WHAT TO DO
Tally the lines below that contain the word "True". Only the number should be returned.

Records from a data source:
+===+
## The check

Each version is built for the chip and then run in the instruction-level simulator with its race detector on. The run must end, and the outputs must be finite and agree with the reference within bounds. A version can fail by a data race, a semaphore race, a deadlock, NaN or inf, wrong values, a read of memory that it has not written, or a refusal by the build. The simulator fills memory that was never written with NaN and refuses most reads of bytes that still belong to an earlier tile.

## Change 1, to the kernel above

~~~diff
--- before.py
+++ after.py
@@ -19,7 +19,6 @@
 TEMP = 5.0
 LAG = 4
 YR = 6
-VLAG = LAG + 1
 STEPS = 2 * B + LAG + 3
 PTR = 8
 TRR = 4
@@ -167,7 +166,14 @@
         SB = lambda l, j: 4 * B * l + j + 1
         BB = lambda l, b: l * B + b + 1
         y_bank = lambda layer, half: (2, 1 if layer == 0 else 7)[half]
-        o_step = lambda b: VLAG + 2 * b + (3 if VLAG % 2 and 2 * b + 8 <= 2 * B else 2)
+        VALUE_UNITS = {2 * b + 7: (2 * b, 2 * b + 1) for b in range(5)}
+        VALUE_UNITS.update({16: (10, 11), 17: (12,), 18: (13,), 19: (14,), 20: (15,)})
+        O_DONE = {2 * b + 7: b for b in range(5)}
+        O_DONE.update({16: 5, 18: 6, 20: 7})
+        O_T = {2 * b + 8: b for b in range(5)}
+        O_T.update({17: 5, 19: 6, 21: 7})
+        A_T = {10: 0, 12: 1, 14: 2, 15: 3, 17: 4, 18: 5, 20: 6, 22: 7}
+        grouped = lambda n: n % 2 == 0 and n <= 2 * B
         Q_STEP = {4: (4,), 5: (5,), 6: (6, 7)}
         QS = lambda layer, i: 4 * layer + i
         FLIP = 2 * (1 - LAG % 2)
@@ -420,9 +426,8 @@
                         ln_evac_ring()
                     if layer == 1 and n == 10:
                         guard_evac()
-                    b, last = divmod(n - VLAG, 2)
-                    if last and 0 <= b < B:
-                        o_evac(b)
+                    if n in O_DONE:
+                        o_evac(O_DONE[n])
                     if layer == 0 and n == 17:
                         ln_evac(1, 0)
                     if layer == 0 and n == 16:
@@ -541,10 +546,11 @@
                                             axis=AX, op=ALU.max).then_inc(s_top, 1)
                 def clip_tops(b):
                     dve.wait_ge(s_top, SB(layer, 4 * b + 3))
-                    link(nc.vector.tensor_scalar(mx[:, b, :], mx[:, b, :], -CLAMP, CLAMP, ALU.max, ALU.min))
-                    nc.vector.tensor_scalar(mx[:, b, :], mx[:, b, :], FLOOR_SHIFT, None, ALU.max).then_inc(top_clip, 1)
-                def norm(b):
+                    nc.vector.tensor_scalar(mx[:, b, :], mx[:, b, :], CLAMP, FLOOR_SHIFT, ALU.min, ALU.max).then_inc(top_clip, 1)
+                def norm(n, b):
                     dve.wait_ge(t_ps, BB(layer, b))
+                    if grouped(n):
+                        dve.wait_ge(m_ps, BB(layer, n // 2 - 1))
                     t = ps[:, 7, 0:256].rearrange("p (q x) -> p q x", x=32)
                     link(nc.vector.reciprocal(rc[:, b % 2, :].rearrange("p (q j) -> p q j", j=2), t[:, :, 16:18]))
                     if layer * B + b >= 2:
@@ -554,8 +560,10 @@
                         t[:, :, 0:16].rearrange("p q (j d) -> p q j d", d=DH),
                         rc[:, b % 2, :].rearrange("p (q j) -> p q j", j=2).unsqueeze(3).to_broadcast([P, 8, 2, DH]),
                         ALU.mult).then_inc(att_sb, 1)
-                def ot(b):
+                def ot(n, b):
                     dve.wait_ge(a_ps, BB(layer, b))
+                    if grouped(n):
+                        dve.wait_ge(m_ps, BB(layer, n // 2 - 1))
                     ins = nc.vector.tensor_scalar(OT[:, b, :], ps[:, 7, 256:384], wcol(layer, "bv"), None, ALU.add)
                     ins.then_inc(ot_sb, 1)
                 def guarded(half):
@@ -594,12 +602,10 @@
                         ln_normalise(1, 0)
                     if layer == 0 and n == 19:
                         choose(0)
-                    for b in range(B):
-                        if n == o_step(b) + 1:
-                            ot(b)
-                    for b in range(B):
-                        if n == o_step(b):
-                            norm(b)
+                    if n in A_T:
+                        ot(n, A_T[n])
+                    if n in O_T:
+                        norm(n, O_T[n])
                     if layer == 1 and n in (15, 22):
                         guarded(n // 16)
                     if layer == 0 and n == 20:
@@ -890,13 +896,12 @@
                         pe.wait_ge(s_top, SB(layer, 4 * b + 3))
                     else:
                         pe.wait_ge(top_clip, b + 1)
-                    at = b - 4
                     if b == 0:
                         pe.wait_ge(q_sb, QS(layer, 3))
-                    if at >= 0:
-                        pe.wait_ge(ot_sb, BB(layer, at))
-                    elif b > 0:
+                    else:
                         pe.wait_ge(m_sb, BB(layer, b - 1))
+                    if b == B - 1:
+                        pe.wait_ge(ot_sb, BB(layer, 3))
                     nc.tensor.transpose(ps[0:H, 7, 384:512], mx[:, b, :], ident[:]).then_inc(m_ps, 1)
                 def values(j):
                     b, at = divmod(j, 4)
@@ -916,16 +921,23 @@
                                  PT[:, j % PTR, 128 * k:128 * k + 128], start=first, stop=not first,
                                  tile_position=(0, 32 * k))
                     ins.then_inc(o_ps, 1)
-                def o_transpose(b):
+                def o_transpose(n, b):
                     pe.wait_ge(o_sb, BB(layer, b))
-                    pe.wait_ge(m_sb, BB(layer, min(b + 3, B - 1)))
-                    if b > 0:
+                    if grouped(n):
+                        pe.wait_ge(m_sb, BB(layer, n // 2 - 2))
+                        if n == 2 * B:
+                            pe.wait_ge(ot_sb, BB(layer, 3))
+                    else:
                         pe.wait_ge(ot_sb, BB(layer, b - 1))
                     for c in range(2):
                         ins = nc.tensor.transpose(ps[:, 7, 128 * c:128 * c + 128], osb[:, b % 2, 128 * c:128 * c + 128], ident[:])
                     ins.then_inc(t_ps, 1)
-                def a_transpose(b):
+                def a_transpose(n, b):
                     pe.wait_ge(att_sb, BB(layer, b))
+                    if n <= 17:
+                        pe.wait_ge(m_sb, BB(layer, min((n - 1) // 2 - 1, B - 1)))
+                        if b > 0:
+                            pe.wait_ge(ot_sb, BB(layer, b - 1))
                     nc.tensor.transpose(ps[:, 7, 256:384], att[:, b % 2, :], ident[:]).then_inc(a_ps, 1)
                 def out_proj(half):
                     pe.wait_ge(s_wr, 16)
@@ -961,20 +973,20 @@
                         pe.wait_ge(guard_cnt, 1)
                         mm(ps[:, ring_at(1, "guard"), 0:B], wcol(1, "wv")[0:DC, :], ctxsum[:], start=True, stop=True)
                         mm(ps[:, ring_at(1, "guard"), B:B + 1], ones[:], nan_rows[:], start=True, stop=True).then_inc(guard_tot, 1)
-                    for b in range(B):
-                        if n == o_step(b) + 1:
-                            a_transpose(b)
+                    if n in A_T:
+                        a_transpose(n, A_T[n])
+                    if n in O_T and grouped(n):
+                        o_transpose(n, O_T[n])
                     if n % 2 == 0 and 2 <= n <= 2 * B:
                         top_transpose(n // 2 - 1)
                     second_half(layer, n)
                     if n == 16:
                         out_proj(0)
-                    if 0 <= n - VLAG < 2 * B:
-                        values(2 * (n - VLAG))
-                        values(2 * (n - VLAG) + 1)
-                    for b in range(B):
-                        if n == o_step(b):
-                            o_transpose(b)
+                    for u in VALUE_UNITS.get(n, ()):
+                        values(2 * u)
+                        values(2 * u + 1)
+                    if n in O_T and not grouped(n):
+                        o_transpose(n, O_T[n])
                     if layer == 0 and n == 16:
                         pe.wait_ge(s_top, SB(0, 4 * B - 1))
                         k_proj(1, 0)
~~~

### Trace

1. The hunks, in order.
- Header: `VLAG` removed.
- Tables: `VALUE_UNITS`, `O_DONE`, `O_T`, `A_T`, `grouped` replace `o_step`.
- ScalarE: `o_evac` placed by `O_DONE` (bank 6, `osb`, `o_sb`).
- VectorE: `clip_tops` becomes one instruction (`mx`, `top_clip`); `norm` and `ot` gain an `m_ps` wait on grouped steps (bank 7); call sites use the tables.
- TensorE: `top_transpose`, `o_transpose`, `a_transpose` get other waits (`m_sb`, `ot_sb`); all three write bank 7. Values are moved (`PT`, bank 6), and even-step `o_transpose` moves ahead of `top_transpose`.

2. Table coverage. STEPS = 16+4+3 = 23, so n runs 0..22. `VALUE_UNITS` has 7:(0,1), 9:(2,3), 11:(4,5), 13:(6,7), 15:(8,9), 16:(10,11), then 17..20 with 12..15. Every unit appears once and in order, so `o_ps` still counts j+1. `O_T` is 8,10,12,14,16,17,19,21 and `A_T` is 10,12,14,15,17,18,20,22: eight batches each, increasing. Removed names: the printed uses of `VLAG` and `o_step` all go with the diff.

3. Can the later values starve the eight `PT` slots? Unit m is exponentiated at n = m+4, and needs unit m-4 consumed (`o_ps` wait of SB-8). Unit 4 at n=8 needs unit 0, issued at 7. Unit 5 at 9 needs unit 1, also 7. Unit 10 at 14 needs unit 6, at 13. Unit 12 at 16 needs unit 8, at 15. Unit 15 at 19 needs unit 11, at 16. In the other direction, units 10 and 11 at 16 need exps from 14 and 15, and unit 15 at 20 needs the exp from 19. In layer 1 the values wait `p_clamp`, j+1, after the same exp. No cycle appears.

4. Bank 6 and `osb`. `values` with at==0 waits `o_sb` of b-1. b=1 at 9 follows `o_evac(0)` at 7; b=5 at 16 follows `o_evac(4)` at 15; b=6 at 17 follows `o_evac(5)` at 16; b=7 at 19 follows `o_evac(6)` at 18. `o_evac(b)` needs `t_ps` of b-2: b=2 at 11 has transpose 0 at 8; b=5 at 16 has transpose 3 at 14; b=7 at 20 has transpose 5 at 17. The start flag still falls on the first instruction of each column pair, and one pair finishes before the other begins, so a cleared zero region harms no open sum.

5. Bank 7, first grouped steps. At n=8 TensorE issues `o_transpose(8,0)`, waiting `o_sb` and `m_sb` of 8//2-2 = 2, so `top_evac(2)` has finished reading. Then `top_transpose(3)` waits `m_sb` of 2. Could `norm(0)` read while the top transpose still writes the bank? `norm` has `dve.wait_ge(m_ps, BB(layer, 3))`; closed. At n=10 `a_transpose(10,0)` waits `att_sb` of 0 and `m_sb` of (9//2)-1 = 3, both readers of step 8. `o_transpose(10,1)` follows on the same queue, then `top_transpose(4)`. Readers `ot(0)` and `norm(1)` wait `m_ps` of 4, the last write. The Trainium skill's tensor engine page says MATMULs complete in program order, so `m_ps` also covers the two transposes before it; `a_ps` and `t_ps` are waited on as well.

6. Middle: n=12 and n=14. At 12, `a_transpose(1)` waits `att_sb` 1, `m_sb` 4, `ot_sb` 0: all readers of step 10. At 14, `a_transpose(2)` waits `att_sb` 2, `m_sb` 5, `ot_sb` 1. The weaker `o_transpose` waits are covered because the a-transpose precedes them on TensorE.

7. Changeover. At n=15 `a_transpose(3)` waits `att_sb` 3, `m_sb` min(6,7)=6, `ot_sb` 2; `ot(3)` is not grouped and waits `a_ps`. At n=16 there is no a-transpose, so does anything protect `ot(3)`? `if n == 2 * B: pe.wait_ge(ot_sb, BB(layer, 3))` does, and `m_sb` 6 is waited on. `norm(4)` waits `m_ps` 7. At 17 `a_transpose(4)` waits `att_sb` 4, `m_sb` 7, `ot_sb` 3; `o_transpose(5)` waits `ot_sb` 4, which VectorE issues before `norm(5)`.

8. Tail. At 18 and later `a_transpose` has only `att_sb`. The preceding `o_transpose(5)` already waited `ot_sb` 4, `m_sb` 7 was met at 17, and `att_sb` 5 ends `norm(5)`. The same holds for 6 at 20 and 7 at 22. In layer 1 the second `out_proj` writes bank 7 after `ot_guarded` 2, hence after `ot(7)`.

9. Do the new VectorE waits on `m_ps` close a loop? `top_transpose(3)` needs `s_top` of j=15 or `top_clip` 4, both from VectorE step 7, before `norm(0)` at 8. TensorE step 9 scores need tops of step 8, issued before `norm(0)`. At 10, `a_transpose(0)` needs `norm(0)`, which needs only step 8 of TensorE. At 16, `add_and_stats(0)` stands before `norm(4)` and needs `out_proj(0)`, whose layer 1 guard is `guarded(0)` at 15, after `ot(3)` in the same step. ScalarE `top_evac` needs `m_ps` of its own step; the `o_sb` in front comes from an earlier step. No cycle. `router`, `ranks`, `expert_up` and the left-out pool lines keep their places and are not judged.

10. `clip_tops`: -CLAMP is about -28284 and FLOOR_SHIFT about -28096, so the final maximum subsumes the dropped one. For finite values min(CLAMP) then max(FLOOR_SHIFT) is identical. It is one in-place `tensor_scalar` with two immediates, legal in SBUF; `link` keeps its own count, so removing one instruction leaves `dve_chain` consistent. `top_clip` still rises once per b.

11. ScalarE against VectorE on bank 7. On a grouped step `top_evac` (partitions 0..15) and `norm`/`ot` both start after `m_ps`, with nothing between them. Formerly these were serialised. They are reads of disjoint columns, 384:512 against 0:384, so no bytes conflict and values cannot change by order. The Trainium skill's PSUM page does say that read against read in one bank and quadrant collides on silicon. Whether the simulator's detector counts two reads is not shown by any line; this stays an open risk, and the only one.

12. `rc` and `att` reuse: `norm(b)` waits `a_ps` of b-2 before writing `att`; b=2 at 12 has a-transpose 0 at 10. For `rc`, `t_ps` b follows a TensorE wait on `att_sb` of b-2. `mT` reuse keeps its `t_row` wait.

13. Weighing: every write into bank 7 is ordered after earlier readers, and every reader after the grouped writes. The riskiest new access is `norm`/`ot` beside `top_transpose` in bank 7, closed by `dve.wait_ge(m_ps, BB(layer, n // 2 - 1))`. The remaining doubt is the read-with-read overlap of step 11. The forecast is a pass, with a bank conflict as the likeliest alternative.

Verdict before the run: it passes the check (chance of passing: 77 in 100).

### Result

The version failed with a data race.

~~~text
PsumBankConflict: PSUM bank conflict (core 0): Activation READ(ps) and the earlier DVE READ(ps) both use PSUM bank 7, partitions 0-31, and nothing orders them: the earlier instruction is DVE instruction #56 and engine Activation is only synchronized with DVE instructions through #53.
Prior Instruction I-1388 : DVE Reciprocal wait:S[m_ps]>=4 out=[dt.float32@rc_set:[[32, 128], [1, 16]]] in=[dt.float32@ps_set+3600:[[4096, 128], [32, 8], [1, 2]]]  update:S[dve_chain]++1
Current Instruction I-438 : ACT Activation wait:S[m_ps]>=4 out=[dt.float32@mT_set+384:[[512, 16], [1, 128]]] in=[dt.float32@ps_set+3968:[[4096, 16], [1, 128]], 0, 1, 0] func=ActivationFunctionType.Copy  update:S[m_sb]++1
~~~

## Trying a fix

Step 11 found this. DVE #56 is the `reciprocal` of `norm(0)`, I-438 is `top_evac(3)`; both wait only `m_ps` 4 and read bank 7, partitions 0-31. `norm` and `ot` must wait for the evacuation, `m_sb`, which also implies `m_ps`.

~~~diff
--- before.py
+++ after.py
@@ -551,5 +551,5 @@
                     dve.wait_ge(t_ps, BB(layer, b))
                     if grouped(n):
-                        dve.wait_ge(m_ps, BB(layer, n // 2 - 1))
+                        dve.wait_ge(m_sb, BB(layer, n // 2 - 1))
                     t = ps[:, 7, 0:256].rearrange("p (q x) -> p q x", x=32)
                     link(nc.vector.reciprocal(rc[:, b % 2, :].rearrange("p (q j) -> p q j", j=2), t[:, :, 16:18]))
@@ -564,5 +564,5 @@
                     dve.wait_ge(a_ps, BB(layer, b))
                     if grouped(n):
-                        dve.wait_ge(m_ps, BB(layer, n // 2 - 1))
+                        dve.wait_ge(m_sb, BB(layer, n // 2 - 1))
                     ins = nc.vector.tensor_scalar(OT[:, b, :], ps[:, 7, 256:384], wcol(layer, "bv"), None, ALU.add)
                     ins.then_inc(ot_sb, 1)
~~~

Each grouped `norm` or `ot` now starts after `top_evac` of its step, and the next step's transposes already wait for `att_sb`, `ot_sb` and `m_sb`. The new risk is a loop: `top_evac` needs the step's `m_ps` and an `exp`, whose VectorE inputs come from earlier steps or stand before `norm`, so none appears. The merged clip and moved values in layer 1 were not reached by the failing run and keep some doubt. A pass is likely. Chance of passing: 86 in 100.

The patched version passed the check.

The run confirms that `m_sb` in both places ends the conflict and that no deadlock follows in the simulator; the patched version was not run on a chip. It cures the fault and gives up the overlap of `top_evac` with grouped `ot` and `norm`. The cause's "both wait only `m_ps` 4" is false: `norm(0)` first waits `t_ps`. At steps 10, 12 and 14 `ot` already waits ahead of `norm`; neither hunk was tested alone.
+===+
TASK ANSWER
2